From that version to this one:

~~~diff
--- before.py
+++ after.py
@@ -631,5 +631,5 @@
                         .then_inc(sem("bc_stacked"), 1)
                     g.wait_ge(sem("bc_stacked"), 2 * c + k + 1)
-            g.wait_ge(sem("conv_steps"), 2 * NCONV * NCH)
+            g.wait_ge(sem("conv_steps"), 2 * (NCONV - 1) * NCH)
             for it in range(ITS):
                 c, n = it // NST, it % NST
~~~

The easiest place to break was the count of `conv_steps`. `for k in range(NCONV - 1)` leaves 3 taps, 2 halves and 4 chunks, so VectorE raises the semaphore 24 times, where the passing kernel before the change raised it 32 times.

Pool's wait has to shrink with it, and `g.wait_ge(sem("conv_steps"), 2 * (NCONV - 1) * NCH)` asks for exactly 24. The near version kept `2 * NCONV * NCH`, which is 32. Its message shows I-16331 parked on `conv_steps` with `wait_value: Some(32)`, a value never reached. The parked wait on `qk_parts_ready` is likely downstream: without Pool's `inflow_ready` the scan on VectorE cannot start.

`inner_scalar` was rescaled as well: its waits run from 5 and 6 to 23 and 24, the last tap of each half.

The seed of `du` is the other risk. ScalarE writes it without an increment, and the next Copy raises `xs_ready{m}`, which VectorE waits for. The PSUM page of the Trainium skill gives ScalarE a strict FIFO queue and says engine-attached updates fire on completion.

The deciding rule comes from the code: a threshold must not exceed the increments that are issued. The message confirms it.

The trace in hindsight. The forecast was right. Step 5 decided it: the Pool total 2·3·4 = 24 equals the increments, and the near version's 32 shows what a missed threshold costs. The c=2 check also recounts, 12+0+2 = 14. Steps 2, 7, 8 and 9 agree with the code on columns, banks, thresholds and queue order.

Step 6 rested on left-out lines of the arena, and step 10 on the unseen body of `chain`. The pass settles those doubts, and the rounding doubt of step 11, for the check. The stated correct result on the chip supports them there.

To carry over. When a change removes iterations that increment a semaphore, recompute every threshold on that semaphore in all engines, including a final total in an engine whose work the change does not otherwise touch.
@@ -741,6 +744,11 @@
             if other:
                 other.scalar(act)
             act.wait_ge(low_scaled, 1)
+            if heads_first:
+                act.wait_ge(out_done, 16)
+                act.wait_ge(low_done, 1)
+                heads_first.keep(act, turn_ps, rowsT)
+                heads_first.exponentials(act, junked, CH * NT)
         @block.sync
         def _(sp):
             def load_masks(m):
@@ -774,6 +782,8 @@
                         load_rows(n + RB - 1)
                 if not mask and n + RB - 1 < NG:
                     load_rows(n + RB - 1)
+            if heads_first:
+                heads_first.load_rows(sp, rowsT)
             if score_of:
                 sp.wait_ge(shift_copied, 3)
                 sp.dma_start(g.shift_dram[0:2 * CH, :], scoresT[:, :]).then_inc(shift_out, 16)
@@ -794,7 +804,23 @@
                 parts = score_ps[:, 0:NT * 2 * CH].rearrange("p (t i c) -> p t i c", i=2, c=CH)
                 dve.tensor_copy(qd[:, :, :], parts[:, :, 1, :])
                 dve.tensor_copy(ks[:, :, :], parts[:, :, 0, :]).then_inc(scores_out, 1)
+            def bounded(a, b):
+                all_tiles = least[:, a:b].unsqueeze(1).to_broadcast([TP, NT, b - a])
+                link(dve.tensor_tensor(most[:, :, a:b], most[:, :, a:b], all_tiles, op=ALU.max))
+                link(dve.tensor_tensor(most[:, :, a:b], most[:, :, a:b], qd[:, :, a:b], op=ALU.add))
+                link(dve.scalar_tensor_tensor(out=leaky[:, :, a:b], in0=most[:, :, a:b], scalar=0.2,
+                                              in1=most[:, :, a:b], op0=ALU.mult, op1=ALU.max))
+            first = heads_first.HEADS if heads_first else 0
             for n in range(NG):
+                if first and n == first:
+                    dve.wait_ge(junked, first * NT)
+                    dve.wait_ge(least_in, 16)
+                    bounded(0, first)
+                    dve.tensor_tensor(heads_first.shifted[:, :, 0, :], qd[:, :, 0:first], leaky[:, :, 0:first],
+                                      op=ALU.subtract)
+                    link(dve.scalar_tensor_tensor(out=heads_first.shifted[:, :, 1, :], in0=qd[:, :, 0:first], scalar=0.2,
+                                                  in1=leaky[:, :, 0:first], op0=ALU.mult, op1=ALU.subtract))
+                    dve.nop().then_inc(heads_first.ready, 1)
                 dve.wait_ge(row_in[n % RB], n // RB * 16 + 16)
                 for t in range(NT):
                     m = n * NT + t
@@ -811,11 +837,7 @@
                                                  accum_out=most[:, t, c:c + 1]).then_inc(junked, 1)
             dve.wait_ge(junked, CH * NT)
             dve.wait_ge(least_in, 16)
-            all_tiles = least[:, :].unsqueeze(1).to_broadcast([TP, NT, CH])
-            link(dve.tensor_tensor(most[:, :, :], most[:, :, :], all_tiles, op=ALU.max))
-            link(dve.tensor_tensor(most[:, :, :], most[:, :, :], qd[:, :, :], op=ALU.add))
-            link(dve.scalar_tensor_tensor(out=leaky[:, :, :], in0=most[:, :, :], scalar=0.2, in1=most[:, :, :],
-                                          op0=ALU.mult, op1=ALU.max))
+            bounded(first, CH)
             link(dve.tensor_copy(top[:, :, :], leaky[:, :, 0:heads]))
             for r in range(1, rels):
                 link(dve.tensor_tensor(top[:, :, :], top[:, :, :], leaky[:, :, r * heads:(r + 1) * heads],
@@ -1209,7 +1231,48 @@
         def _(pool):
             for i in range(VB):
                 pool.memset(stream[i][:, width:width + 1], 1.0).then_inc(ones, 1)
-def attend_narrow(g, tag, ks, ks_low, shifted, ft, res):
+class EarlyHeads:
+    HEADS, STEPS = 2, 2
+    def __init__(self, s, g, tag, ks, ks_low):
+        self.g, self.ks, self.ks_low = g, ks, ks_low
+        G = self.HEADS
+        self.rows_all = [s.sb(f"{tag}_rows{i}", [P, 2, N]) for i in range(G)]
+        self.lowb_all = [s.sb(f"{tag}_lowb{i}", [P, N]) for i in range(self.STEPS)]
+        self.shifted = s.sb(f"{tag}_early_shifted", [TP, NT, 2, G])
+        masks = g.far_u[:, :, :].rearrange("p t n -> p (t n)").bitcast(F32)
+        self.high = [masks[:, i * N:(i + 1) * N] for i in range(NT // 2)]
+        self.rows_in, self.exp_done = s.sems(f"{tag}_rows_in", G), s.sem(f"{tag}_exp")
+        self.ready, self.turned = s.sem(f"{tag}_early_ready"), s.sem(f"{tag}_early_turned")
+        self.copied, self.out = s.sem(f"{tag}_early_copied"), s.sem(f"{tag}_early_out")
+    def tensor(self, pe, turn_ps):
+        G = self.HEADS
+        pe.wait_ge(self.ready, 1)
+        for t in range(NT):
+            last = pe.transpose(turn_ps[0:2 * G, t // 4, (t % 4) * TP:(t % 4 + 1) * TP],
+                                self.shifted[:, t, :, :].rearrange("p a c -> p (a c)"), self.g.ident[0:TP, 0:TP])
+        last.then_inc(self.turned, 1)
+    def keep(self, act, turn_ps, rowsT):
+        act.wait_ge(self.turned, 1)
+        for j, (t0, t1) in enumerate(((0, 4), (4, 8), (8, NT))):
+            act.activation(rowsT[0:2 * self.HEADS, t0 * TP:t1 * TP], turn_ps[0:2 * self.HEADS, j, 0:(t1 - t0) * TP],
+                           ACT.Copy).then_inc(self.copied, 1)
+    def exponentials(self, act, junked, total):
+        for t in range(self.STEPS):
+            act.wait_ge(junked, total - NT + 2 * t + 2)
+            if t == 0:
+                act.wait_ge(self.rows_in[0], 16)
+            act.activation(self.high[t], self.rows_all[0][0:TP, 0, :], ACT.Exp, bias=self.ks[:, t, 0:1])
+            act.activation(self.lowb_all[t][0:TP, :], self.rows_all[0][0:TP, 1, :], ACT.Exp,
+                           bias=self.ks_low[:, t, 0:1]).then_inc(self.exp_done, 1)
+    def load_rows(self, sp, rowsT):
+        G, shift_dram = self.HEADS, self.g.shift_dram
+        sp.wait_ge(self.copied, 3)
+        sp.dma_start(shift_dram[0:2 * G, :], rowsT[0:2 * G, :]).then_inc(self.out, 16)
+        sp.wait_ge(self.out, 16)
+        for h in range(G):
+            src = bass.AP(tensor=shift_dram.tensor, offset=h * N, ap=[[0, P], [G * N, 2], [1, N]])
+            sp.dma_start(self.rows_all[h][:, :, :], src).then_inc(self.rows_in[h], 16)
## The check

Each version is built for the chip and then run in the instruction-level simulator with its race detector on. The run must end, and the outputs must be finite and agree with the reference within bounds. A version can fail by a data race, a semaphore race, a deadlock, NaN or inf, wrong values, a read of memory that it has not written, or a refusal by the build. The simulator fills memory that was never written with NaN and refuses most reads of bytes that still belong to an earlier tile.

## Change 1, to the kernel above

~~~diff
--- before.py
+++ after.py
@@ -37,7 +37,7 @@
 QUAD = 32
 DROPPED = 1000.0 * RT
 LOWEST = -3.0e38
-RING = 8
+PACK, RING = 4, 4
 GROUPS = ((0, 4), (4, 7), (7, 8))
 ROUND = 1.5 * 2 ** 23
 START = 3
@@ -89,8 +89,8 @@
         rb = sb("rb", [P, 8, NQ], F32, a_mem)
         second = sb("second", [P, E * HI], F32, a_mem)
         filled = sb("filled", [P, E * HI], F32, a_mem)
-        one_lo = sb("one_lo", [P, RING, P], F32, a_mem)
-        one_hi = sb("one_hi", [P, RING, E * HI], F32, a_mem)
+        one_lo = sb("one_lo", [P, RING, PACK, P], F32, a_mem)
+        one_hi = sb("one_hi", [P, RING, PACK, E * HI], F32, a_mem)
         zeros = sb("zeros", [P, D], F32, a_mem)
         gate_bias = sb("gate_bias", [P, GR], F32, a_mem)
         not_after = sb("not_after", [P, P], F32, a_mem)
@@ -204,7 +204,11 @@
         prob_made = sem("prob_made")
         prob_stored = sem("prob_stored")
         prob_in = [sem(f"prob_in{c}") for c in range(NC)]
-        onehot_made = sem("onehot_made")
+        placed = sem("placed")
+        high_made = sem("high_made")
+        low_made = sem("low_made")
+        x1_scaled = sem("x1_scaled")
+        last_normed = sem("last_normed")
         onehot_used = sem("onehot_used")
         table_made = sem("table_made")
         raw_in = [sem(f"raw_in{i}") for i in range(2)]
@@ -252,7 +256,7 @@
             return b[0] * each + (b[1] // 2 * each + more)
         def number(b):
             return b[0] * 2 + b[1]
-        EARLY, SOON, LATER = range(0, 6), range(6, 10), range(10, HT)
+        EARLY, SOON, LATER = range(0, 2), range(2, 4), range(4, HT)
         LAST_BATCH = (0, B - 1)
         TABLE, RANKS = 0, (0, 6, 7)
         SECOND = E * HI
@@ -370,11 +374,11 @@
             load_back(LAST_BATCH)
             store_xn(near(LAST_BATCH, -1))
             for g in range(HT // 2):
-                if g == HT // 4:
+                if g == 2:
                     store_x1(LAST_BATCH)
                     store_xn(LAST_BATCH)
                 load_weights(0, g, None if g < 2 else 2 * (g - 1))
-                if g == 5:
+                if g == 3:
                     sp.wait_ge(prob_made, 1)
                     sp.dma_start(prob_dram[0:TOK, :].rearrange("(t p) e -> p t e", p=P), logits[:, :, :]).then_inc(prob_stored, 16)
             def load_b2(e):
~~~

What to work on — Restate, word for word, the listing above from its first line through the line that contains "The seed of", keeping both of those lines.

Solved problem —
From that version to this one:

~~~diff
--- before.py
+++ after.py
@@ -631,5 +631,5 @@
                         .then_inc(sem("bc_stacked"), 1)
                     g.wait_ge(sem("bc_stacked"), 2 * c + k + 1)
-            g.wait_ge(sem("conv_steps"), 2 * NCONV * NCH)
+            g.wait_ge(sem("conv_steps"), 2 * (NCONV - 1) * NCH)
             for it in range(ITS):
                 c, n = it // NST, it % NST
~~~

The easiest place to break was the count of `conv_steps`. `for k in range(NCONV - 1)` leaves 3 taps, 2 halves and 4 chunks, so VectorE raises the semaphore 24 times, where the passing kernel before the change raised it 32 times.

Pool's wait has to shrink with it, and `g.wait_ge(sem("conv_steps"), 2 * (NCONV - 1) * NCH)` asks for exactly 24. The near version kept `2 * NCONV * NCH`, which is 32. Its message shows I-16331 parked on `conv_steps` with `wait_value: Some(32)`, a value never reached. The parked wait on `qk_parts_ready` is likely downstream: without Pool's `inflow_ready` the scan on VectorE cannot start.

`inner_scalar` was rescaled as well: its waits run from 5 and 6 to 23 and 24, the last tap of each half.

The seed of `du` is the other risk. ScalarE writes it without an increment, and the next Copy raises `xs_ready{m}`, which VectorE waits for. The PSUM page of the Trainium skill gives ScalarE a strict FIFO queue and says engine-attached updates fire on completion.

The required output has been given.